(TASK):
Within the records below is a range that opens at the line with "k in range(6)]" and closes at the line with "The patched version passed the check.". Return that range word for word, both ends included, and only that range.

(MATERIALS PROVIDED):

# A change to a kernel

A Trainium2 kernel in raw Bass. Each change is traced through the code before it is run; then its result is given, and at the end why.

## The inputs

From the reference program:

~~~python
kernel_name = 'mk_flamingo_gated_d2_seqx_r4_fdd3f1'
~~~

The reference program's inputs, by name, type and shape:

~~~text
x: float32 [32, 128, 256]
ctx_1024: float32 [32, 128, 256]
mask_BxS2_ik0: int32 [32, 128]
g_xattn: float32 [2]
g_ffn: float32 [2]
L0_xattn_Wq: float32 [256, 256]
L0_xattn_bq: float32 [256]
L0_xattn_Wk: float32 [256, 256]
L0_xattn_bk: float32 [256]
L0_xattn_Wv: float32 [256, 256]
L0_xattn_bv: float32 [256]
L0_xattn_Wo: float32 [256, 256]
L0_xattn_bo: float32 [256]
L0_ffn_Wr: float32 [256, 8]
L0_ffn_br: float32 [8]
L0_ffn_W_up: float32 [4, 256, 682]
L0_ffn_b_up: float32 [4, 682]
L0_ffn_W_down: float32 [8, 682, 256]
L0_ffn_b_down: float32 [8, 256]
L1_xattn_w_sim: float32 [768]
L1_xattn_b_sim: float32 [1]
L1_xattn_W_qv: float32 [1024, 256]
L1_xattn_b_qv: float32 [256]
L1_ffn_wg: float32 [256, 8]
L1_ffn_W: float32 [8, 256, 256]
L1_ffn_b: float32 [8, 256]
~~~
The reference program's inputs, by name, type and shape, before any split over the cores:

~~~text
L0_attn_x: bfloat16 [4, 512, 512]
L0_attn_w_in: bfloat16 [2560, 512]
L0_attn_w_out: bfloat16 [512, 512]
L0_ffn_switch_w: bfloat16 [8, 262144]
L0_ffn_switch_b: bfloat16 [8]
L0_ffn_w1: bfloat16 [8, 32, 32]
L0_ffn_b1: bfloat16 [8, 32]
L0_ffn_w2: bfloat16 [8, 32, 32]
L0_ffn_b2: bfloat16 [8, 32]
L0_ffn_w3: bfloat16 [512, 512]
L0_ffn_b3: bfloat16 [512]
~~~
* * *
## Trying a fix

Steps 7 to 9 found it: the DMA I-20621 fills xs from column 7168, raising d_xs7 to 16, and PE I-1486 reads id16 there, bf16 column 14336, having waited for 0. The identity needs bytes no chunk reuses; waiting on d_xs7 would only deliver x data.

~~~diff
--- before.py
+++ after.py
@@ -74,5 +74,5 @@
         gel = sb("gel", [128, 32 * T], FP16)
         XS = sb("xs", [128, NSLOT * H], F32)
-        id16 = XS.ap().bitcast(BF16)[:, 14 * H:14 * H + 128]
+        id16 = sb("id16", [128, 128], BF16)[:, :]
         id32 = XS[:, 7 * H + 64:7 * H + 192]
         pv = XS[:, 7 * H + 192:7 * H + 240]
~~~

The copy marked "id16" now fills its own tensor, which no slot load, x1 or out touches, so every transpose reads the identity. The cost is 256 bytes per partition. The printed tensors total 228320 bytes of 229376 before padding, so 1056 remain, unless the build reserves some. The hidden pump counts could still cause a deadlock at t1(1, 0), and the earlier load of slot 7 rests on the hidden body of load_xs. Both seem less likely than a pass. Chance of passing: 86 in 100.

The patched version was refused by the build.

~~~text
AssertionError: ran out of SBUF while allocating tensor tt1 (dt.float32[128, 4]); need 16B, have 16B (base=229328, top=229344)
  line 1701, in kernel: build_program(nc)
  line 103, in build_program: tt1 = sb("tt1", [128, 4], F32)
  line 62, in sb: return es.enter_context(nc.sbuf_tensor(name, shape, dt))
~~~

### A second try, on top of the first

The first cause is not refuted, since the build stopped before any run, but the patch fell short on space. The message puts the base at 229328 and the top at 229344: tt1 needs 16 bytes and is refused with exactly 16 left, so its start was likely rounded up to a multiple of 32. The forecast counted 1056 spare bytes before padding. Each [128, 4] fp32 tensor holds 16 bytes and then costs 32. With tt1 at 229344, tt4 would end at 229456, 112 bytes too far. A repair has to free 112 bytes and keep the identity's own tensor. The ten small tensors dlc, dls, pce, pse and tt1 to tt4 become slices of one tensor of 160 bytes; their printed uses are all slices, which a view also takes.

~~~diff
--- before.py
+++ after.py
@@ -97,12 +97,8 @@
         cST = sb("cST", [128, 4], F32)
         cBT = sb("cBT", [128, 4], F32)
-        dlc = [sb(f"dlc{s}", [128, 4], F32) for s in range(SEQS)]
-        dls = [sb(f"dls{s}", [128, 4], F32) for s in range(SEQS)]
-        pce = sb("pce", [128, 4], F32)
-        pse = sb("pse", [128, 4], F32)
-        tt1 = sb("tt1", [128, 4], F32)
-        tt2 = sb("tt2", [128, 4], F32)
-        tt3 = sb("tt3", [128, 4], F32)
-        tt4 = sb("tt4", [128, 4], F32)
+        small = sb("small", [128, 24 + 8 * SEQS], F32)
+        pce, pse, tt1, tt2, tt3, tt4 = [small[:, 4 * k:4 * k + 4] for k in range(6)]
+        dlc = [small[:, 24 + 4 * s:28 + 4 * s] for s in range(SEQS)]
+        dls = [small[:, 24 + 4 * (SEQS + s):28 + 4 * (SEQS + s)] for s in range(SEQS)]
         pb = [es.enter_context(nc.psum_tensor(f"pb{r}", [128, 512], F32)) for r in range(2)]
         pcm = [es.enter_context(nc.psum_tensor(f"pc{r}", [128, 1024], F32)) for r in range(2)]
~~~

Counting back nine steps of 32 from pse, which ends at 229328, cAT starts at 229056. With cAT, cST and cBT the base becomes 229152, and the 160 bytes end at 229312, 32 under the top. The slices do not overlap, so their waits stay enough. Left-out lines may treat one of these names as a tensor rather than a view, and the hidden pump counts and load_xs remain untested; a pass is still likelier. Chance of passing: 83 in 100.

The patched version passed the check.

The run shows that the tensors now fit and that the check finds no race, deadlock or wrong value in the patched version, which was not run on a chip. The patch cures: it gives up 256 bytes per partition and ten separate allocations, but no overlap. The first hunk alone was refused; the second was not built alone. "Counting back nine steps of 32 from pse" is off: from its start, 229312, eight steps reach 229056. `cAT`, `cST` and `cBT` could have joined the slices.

(OUTPUT FOR THIS TASK):
+        pce, pse, tt1, tt2, tt3, tt4 = [small[:, 4 * k:4 * k + 4] for k in range(6)]
+        dlc = [small[:, 24 + 4 * s:28 + 4 * s] for s in range(SEQS)]
+        dls = [small[:, 24 + 4 * (SEQS + s):28 + 4 * (SEQS + s)] for s in range(SEQS)]
         pb = [es.enter_context(nc.psum_tensor(f"pb{r}", [128, 512], F32)) for r in range(2)]
         pcm = [es.enter_context(nc.psum_tensor(f"pc{r}", [128, 1024], F32)) for r in range(2)]
~~~

Counting back nine steps of 32 from pse, which ends at 229328, cAT starts at 229056. With cAT, cST and cBT the base becomes 229152, and the 160 bytes end at 229312, 32 under the top. The slices do not overlap, so their waits stay enough. Left-out lines may treat one of these names as a tensor rather than a view, and the hidden pump counts and load_xs remain untested; a pass is still likelier. Chance of passing: 83 in 100.

The patched version passed the check.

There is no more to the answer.